TASK DETAILS =
Would you pull out every line of the material that contains the string "differ"?

[Start of Attachment]

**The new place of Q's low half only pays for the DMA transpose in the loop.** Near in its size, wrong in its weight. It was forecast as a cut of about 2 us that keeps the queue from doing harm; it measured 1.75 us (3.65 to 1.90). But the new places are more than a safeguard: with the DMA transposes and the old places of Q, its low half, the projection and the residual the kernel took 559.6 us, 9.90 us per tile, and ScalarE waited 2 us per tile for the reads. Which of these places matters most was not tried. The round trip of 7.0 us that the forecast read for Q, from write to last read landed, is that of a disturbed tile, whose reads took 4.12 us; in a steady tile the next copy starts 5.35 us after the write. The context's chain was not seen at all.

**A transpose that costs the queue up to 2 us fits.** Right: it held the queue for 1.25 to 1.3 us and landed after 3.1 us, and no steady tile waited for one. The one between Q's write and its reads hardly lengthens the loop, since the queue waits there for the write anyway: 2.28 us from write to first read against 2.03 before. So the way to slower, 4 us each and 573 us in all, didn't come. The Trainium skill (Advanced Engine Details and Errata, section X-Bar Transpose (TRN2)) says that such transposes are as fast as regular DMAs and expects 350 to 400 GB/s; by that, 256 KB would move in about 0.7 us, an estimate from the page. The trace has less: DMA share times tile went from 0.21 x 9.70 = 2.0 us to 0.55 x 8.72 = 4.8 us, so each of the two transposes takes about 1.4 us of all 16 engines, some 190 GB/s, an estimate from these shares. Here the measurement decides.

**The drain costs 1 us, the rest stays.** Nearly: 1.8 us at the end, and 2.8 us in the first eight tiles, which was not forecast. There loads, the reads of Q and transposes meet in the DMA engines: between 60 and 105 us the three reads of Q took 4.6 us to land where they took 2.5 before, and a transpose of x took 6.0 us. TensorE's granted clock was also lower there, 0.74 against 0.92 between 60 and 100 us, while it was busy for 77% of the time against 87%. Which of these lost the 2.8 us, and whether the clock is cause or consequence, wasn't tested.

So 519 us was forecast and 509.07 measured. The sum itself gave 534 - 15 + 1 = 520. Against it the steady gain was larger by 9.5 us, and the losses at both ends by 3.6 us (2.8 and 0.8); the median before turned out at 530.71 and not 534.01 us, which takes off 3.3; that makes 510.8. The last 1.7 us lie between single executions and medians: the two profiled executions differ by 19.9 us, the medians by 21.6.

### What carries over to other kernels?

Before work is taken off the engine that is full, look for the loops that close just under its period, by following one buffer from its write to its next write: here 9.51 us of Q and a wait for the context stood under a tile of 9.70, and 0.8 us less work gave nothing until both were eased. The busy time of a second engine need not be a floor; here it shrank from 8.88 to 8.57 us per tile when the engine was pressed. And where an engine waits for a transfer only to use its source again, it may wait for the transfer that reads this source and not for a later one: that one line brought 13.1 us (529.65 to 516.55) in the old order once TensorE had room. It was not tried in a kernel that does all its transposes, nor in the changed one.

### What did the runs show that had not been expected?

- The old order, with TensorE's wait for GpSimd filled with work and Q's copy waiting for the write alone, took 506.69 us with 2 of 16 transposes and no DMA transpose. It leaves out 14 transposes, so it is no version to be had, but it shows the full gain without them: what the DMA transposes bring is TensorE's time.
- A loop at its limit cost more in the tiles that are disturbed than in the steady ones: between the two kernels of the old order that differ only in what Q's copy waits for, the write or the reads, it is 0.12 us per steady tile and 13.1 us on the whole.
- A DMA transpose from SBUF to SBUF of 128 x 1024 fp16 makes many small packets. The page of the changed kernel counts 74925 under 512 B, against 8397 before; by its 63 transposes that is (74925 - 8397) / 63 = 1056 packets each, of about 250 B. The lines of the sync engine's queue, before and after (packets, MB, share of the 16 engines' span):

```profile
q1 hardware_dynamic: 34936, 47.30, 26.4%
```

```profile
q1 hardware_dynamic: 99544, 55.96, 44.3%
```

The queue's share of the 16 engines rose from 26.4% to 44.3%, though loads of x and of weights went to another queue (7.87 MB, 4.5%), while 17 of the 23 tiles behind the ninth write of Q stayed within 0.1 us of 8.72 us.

[End of Attachment]

ANSWER TO THE EXERCISE =
So 519 us was forecast and 509.07 measured. The sum itself gave 534 - 15 + 1 = 520. Against it the steady gain was larger by 9.5 us, and the losses at both ends by 3.6 us (2.8 and 0.8); the median before turned out at 530.71 and not 534.01 us, which takes off 3.3; that makes 510.8. The last 1.7 us lie between single executions and medians: the two profiled executions differ by 19.9 us, the medians by 21.6.
- A loop at its limit cost more in the tiles that are disturbed than in the steady ones: between the two kernels of the old order that differ only in what Q's copy waits for, the write or the reads, it is 0.12 us per steady tile and 13.1 us on the whole.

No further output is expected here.